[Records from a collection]
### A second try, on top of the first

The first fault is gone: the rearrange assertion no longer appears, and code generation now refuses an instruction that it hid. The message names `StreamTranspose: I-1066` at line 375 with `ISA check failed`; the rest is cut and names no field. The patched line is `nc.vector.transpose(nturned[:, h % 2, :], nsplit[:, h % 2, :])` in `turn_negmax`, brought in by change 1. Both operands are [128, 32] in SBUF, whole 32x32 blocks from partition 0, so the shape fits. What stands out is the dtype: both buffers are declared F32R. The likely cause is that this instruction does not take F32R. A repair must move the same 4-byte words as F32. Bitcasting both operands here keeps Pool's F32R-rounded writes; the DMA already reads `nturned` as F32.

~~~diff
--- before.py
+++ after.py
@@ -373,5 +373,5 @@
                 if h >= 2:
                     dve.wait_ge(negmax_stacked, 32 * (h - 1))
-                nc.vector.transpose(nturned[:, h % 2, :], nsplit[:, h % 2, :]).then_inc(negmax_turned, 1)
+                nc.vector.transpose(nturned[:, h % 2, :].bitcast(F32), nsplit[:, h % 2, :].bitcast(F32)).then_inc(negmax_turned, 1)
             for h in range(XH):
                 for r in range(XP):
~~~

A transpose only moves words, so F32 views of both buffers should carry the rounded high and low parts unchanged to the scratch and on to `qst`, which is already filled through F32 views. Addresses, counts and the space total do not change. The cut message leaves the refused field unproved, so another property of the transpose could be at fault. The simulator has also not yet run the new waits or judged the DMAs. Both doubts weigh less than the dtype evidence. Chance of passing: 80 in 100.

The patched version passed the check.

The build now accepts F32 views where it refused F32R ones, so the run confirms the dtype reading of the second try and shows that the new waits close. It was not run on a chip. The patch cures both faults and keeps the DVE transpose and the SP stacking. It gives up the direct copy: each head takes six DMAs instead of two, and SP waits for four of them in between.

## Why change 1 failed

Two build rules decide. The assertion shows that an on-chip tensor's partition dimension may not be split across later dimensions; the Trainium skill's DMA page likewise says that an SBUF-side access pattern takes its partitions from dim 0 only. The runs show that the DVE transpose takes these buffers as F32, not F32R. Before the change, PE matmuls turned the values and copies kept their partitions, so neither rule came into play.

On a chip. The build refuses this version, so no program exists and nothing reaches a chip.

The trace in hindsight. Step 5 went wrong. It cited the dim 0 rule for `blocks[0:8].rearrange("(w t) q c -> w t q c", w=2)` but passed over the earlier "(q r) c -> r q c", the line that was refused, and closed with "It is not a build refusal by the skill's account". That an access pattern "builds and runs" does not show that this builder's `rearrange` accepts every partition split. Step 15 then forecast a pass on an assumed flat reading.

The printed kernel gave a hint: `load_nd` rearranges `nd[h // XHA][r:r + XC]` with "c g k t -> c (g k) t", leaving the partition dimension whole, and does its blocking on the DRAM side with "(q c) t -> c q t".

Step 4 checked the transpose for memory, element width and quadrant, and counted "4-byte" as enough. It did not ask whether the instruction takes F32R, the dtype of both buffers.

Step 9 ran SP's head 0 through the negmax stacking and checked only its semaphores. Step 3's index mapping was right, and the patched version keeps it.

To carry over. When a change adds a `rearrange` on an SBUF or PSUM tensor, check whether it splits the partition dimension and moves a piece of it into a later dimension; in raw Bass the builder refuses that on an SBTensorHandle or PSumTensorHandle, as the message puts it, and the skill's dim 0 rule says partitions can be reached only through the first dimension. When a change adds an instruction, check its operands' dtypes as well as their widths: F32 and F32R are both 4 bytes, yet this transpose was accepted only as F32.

» **What is needed**
Repeat exactly, and only, the lines from the one containing "On a chip. The build" through the last line above.

» **Exercise response**
On a chip. The build refuses this version, so no program exists and nothing reaches a chip.

The trace in hindsight. Step 5 went wrong. It cited the dim 0 rule for `blocks[0:8].rearrange("(w t) q c -> w t q c", w=2)` but passed over the earlier "(q r) c -> r q c", the line that was refused, and closed with "It is not a build refusal by the skill's account". That an access pattern "builds and runs" does not show that this builder's `rearrange` accepts every partition split. Step 15 then forecast a pass on an assumed flat reading.

The printed kernel gave a hint: `load_nd` rearranges `nd[h // XHA][r:r + XC]` with "c g k t -> c (g k) t", leaving the partition dimension whole, and does its blocking on the DRAM side with "(q c) t -> c q t".

Step 4 checked the transpose for memory, element width and quadrant, and counted "4-byte" as enough. It did not ask whether the instruction takes F32R, the dtype of both buffers.

Step 9 ran SP's head 0 through the negmax stacking and checked only its semaphores. Step 3's index mapping was right, and the patched version keeps it.

To carry over. When a change adds a `rearrange` on an SBUF or PSUM tensor, check whether it splits the partition dimension and moves a piece of it into a later dimension; in raw Bass the builder refuses that on an SBTensorHandle or PSumTensorHandle, as the message puts it, and the skill's dim 0 rule says partitions can be reached only through the first dimension. When a change adds an instruction, check its operands' dtypes as well as their widths: F32 and F32R are both 4 bytes, yet this transpose was accepted only as F32.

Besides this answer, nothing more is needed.